### Data for the task
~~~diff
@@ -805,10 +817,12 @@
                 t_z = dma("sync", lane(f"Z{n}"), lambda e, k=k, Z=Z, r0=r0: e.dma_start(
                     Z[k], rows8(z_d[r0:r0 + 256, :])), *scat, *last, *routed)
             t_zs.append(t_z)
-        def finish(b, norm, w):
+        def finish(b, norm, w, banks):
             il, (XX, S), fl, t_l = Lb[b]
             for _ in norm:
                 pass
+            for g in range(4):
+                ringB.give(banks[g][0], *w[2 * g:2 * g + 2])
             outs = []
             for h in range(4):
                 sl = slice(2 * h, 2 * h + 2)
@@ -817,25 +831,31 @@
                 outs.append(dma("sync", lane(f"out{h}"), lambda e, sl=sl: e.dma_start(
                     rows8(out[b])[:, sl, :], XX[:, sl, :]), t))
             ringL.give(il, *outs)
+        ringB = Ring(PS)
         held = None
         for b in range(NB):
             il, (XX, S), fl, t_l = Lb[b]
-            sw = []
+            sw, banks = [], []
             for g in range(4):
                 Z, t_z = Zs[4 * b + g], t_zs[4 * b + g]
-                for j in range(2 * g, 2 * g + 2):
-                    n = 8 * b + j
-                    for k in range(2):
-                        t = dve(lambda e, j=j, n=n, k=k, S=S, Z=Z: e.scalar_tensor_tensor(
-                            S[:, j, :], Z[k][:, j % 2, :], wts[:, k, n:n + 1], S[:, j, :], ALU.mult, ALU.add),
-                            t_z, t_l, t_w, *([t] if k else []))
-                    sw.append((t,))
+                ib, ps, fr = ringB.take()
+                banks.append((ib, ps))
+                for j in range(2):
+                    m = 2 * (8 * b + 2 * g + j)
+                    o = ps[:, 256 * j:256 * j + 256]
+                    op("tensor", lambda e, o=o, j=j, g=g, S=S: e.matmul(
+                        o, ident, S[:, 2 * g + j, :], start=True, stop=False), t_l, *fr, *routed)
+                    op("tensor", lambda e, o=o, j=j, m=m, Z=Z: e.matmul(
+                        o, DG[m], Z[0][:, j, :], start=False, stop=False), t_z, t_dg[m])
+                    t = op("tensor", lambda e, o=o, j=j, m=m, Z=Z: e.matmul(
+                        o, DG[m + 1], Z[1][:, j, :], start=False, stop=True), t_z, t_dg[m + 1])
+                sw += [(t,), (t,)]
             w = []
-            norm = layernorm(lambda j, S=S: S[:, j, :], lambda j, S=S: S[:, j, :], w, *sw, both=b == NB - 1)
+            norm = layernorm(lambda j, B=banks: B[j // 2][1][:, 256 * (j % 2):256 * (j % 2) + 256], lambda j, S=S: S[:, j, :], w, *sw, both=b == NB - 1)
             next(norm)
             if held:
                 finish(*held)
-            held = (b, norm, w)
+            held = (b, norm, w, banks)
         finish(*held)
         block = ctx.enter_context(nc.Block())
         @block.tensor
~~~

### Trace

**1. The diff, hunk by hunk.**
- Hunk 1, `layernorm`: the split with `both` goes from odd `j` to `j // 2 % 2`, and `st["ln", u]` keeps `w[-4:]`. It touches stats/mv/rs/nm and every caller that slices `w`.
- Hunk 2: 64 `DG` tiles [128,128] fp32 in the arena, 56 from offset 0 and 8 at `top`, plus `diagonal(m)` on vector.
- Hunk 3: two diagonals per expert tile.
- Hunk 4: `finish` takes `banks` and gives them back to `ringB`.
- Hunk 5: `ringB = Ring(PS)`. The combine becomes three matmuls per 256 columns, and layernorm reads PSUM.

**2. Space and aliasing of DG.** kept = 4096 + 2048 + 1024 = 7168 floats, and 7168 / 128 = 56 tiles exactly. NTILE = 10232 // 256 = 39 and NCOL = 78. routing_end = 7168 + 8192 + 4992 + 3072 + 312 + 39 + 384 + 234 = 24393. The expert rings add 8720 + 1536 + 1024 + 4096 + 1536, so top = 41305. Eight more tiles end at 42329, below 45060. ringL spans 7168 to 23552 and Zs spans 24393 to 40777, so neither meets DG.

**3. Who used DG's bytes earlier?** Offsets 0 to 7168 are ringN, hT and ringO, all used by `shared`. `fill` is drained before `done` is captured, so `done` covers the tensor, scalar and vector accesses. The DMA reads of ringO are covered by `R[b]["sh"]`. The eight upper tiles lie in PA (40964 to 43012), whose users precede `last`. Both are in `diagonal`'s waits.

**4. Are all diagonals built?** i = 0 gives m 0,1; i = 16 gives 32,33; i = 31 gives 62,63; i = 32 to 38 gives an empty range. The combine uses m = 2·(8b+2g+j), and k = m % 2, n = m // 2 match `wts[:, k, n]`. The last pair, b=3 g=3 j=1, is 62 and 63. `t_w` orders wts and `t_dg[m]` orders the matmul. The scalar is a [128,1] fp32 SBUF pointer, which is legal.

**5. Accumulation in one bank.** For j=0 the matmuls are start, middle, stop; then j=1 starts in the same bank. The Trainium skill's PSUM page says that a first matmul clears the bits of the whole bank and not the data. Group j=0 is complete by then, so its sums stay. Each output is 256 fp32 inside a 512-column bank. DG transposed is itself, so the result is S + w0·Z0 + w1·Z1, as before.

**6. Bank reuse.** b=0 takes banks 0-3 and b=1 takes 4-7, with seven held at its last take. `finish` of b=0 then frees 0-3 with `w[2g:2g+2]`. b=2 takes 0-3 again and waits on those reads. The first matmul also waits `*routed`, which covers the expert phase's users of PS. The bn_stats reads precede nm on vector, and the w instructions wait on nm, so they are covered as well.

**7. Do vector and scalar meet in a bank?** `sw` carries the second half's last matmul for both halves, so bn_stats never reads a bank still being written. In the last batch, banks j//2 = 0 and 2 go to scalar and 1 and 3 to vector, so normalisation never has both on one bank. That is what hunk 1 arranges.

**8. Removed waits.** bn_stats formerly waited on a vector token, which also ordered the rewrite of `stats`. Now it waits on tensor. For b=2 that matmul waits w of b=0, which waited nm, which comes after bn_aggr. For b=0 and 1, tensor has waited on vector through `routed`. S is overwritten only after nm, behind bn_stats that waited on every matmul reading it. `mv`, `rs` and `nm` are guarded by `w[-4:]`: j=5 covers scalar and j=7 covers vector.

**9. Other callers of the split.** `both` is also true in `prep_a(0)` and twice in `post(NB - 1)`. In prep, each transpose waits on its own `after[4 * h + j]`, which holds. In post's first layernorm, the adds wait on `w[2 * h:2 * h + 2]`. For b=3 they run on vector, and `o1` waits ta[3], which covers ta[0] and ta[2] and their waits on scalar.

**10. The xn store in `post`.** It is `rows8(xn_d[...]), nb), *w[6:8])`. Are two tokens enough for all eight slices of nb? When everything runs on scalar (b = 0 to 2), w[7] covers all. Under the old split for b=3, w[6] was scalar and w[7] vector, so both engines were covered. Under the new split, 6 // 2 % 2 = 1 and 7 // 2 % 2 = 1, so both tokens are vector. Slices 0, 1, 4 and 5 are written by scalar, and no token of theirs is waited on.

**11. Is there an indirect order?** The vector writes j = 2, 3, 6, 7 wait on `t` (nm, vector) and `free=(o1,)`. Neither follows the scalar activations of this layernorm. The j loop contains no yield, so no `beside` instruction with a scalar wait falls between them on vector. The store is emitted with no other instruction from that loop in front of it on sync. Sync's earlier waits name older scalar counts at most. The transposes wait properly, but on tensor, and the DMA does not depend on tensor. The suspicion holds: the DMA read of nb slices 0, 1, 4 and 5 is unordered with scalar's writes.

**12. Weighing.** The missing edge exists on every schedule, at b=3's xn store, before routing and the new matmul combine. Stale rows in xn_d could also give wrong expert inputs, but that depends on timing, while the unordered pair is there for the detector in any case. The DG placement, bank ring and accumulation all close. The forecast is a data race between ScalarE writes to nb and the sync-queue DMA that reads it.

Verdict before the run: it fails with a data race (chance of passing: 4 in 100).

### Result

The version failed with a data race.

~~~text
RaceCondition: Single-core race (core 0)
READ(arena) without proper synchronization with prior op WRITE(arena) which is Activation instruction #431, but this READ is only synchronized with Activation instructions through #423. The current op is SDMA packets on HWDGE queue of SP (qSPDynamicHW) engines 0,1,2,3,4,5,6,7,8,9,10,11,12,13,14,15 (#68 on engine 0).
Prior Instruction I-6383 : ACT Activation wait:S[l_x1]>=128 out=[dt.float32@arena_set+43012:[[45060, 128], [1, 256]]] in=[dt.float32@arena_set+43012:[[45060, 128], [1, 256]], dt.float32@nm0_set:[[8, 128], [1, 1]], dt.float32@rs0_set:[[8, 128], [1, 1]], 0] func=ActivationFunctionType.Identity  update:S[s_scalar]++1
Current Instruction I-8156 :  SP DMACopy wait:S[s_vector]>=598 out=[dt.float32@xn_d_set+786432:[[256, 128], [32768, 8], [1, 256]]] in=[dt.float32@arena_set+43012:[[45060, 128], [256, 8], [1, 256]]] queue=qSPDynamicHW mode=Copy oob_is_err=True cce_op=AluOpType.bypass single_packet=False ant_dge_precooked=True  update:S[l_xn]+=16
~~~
######
Work instructions
Which lines above contain the word "PSUM"? List them.

Exercise output
- Hunk 5: `ringB = Ring(PS)`. The combine becomes three matmuls per 256 columns, and layernorm reads PSUM.
**5. Accumulation in one bank.** For j=0 the matmuls are start, middle, stop; then j=1 starts in the same bank. The Trainium skill's PSUM page says that a first matmul clears the bits of the whole bank and not the data. Group j=0 is complete by then, so its sums stay. Each output is 256 fp32 inside a 512-column bank. DG transposed is itself, so the result is S + w0·Z0 + w1·Z1, as before.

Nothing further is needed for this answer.